Remove Previous Cluster State Provider

The NiFi cluster will continue to function without additional changes while having a previous Cluster State Provider configured. As long as the current Cluster State Provider contains state information, NiFi will not attempt to enumerate the previous provider. The previous Cluster State Provider configuration should be removed to maintain current configuration and avoid unexpected migration attempts.

Removing the value of nifi.state.management.provider.cluster.previous from nifi.properties is sufficient to disable possible cluster state migration. The Cluster State Provider definition can be removed from state-management.xml for completeness, but NiFi ignores provider definitions that are not referenced in application properties.

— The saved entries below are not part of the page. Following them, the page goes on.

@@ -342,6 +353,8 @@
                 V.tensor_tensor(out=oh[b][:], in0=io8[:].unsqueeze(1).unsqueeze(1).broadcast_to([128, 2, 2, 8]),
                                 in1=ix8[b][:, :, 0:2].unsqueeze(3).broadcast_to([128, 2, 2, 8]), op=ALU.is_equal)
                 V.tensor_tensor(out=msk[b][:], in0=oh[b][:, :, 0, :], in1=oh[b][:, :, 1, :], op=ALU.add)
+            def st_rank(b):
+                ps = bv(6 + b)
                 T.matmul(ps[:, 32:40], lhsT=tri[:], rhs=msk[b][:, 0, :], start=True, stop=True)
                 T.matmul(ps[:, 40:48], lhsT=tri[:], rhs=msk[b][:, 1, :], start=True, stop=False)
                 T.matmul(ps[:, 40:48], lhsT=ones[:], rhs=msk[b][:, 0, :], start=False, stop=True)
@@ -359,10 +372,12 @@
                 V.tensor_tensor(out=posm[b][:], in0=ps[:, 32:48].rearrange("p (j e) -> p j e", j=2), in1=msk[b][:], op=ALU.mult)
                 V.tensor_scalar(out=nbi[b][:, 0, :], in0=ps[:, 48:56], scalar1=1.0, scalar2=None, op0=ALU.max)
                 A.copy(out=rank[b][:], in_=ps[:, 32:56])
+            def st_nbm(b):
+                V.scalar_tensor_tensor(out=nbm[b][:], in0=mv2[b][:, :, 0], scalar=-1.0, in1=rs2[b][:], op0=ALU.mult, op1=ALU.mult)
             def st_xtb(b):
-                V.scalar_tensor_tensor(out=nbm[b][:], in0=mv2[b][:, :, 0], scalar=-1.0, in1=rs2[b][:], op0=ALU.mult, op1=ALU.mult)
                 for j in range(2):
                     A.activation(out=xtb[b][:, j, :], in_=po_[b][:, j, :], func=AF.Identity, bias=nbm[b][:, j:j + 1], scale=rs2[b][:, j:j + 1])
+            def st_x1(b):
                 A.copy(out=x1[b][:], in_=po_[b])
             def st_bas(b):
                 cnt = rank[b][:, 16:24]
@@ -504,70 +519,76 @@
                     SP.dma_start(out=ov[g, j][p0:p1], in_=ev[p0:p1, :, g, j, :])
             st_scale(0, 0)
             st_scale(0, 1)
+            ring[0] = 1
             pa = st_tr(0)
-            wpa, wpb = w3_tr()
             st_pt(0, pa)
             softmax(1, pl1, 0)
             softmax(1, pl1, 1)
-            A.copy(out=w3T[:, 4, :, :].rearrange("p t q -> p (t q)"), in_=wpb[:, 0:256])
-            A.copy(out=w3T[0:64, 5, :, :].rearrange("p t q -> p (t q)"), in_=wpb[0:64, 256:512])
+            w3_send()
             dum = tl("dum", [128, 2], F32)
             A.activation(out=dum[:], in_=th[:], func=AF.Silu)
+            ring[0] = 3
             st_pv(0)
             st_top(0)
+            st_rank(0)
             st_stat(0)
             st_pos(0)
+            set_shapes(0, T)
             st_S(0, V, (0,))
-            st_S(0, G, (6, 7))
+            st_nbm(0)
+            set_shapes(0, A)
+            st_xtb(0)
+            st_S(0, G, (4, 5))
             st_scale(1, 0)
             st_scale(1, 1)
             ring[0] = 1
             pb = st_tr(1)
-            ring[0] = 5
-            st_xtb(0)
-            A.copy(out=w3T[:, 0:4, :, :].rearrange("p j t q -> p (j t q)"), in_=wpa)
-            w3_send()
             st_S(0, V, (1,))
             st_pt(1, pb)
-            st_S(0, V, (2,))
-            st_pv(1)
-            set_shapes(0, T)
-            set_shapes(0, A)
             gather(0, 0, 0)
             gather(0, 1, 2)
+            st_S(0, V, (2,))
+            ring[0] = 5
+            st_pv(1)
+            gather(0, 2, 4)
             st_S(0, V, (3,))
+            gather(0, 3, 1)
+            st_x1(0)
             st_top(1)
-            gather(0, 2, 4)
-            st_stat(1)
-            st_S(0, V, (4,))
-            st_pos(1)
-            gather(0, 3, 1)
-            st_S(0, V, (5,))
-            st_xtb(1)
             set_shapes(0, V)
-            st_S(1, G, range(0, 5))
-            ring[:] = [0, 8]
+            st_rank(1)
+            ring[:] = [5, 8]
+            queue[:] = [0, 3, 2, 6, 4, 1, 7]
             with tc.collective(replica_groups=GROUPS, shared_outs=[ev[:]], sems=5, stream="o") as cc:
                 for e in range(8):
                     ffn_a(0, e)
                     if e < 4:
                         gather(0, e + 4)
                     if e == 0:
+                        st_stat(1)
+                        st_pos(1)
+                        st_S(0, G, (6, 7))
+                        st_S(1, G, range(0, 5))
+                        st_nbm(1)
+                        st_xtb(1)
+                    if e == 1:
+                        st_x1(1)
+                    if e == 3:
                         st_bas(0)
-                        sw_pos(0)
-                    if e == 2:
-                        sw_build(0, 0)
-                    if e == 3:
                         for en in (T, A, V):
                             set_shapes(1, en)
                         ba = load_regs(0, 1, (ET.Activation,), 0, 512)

StateProvider Interface Changes

The StateProvider interface can be implemented and provided in an extension NAR to support alternative cluster state services. Supporting cluster state migration requires implementing two new methods, both of which have default implementations to provide basic compatibility with existing providers:

/**
 * Indicates whether the State Provider supports enumerating stored state information
 *
 * @return Component enumeration supported status
 */
default boolean isComponentEnumerationSupported() {
    return false;
}

/**
 * Get Component Identifiers with associated state stored in the Provider
 *
 * @return Collection of Component Identifiers with stored state defaults to empty
 * @throws IOException Thrown on failures to retrieve component identifiers
 */
default Collection<String> getStoredComponentIds() throws IOException {
    return Collections.emptyList();
}

As described in the default implementations, State Providers that do not implement these methods will not support state migration. State Provider developers must implement both methods to support cluster state migration, otherwise the NiFi framework will throw an exception listing the unsupported State Provider. Custom State Providers do not need to implement these methods if migration is not required.

Conclusion

Cluster state migration is not a common process for a stable NiFi deployment, but it can be a useful feature for containerized flows or upgrades that involve significant architectural adjustments. With minor changes to internal State Provider architecture, NiFi 2.0 incorporates a cluster state migration strategy that obviates the need for duplicative processes and external tools. Although alternative State Providers are not a common feature request, implementing framework support for cluster state migration highlights the importance of well-defined interfaces that enable architectures to adapt to technical changes.